[Records contained in a dataset]
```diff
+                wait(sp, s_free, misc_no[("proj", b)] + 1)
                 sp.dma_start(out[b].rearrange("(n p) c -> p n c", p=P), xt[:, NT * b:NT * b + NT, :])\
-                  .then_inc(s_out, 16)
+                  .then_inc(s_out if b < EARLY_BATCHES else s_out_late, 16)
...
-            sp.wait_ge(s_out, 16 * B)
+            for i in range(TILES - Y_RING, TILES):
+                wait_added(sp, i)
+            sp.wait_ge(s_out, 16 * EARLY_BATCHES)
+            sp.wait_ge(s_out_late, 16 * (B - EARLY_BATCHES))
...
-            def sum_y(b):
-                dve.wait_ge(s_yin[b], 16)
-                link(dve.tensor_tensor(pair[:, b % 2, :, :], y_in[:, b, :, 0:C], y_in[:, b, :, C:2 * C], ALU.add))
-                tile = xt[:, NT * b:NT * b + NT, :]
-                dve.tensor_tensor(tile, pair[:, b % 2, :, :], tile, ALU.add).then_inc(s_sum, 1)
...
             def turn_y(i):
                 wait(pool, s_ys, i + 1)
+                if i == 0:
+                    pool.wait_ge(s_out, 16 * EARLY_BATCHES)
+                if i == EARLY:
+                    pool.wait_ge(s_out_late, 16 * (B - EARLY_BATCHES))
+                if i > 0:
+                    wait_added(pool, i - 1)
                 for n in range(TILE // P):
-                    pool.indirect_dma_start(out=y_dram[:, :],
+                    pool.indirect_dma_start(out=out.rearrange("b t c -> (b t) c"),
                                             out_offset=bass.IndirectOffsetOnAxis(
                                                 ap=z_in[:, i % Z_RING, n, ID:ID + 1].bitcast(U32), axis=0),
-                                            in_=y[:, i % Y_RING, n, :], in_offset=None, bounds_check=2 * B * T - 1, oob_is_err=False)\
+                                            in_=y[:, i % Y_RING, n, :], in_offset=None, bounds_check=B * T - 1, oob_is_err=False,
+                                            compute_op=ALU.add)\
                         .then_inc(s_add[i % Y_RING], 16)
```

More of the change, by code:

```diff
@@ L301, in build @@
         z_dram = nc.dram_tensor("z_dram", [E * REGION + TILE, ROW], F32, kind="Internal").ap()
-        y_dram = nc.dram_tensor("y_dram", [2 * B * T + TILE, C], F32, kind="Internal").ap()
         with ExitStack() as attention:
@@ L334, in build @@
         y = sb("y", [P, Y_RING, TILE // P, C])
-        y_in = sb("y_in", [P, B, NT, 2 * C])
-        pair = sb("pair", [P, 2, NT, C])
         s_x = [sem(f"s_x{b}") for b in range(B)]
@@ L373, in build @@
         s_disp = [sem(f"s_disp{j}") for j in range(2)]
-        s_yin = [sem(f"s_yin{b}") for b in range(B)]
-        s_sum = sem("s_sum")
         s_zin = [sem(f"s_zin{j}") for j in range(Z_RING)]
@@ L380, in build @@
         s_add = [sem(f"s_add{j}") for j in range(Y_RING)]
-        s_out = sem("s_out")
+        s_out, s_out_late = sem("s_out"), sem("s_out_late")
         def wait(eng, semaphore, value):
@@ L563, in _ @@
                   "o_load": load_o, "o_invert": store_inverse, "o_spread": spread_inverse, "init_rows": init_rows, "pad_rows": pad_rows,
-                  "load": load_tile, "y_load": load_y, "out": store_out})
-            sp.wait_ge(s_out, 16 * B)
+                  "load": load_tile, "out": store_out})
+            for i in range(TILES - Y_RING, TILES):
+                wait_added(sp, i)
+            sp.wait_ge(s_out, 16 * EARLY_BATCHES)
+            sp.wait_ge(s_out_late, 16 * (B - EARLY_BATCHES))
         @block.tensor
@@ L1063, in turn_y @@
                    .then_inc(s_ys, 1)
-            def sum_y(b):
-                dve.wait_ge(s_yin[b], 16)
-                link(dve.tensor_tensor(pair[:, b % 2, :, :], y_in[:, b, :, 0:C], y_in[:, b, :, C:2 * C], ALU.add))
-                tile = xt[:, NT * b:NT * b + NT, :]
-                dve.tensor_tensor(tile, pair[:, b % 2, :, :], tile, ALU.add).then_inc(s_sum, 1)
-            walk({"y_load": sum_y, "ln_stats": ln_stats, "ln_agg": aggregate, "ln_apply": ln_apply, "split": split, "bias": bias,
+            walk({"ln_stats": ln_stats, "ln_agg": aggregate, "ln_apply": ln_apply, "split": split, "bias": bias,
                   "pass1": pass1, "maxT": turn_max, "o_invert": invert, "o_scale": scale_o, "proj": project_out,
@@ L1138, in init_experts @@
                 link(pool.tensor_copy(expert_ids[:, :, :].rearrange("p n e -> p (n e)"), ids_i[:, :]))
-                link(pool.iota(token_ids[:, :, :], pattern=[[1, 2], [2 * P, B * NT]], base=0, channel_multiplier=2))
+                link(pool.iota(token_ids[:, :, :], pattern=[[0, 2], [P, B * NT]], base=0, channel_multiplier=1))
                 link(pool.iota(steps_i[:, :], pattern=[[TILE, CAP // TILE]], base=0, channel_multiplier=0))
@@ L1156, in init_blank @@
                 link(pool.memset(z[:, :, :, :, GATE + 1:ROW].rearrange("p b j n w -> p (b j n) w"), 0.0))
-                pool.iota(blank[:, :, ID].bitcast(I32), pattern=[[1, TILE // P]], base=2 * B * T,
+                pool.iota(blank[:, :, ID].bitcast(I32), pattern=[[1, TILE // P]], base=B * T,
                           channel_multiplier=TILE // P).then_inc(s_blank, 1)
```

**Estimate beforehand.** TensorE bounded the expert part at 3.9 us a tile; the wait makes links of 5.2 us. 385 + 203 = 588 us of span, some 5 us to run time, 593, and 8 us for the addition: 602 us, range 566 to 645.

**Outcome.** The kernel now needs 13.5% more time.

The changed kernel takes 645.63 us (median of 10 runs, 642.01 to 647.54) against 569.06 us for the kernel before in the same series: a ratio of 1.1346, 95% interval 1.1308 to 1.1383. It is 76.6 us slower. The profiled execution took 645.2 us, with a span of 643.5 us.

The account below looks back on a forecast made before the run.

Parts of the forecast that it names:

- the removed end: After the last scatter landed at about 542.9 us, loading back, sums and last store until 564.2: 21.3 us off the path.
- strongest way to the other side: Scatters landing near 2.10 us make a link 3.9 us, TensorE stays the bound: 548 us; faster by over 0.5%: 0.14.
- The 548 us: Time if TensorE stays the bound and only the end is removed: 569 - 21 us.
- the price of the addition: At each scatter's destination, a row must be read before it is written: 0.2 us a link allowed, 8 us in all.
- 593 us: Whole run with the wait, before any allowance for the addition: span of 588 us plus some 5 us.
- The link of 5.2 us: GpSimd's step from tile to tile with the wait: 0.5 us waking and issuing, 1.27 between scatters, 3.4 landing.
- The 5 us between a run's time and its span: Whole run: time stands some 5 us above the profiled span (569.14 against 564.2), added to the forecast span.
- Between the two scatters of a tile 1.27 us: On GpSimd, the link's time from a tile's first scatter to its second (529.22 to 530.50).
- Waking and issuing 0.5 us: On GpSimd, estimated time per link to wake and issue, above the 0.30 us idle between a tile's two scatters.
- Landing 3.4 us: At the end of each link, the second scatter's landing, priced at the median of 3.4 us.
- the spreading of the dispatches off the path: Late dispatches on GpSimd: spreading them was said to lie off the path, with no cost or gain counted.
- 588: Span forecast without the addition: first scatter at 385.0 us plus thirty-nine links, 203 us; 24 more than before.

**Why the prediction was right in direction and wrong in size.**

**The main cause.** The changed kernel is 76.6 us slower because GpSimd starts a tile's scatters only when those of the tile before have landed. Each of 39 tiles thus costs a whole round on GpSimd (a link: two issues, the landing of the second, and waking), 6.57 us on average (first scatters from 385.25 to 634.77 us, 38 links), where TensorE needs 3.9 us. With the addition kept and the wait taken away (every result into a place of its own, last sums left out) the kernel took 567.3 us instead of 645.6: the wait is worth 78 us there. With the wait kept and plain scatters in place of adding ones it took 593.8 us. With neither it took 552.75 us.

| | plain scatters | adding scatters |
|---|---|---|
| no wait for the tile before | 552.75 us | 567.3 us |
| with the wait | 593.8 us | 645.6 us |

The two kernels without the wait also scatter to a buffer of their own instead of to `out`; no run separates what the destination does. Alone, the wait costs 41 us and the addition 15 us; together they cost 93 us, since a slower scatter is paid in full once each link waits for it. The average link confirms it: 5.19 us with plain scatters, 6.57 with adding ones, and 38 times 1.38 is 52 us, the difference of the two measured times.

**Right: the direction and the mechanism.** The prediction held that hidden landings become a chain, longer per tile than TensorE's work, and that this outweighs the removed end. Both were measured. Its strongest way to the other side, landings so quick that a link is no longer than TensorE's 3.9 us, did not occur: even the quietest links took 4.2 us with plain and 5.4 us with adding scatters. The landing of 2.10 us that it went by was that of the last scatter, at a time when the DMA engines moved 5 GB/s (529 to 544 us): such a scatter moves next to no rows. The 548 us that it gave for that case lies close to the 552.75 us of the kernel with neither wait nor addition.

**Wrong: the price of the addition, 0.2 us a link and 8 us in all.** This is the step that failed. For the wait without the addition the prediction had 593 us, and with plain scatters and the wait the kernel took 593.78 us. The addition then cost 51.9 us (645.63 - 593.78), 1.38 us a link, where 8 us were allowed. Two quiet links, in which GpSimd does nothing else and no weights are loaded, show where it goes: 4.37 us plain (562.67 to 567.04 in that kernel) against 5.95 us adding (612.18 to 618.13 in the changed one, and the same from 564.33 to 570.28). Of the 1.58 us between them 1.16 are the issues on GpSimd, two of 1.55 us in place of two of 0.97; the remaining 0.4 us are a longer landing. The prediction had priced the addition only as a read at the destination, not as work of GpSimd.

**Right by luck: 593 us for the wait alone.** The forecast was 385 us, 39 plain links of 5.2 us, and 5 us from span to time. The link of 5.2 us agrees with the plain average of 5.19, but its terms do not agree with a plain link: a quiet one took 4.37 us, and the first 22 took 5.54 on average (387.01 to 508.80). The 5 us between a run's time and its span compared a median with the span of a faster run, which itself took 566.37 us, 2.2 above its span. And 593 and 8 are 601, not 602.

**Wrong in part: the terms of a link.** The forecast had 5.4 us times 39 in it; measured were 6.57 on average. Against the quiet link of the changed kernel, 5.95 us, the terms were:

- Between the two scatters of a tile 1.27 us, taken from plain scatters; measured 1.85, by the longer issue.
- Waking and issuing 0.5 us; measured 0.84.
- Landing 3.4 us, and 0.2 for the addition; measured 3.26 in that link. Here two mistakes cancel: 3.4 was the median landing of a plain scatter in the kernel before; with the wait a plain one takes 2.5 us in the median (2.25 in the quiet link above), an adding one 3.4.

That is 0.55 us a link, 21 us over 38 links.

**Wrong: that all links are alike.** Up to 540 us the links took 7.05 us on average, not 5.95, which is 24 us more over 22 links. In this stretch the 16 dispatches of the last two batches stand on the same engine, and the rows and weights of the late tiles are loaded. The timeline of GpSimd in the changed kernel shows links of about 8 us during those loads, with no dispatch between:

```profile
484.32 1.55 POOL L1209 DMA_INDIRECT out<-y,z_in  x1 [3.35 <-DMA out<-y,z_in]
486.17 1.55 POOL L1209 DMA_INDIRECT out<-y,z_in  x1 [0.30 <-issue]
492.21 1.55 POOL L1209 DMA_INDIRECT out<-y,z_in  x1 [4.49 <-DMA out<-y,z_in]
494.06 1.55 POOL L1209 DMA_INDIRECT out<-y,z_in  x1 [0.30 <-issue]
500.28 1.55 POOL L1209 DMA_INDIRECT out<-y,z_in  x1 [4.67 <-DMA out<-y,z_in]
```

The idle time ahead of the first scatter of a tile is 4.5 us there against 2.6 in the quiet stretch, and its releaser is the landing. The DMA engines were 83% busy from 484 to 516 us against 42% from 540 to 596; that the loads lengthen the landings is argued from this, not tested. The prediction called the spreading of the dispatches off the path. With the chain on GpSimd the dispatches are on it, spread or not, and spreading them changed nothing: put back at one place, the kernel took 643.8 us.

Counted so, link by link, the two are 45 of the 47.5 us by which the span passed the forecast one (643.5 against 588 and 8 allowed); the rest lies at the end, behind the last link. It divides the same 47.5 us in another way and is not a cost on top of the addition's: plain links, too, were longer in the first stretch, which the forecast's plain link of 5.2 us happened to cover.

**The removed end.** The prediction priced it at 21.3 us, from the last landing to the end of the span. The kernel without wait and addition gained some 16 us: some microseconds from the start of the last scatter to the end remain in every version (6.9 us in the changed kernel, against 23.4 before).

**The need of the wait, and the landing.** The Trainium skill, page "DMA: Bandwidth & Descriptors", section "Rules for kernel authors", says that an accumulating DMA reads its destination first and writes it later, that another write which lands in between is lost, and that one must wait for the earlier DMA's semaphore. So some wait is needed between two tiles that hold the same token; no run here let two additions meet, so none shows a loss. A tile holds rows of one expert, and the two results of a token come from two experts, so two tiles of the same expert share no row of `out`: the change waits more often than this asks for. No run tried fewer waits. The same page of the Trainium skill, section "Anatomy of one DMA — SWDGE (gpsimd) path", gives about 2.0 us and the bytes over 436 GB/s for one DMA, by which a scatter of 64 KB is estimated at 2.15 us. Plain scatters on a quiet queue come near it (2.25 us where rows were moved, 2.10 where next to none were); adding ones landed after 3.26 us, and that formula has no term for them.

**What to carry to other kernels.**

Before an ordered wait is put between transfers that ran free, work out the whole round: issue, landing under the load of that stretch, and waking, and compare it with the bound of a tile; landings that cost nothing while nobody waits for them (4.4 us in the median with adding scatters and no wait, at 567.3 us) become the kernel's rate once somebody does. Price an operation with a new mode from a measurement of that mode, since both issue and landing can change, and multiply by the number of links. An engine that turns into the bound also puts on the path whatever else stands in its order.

* **REQUIREMENT**
Which of the lines above include the word "landings"? Copy each of them.

* **ANSWER SECTION**
**Right: the direction and the mechanism.** The prediction held that hidden landings become a chain, longer per tile than TensorE's work, and that this outweighs the removed end. Both were measured. Its strongest way to the other side, landings so quick that a link is no longer than TensorE's 3.9 us, did not occur: even the quietest links took 4.2 us with plain and 5.4 us with adding scatters. The landing of 2.10 us that it went by was that of the last scatter, at a time when the DMA engines moved 5 GB/s (529 to 544 us): such a scatter moves next to no rows. The 548 us that it gave for that case lies close to the 552.75 us of the kernel with neither wait nor addition.
The idle time ahead of the first scatter of a tile is 4.5 us there against 2.6 in the quiet stretch, and its releaser is the landing. The DMA engines were 83% busy from 484 to 516 us against 42% from 540 to 596; that the loads lengthen the landings is argued from this, not tested. The prediction called the spreading of the dispatches off the path. With the chain on GpSimd the dispatches are on it, spread or not, and spreading them changed nothing: put back at one place, the kernel took 643.8 us.
Before an ordered wait is put between transfers that ran free, work out the whole round: issue, landing under the load of that stretch, and waking, and compare it with the bound of a tile; landings that cost nothing while nobody waits for them (4.4 us in the median with adding scatters and no wait, at 567.3 us) become the kernel's rate once somebody does. Price an operation with a new mode from a measurement of that mode, since both issue and landing can change, and multiply by the number of links. An engine that turns into the bound also puts on the path whatever else stands in its order.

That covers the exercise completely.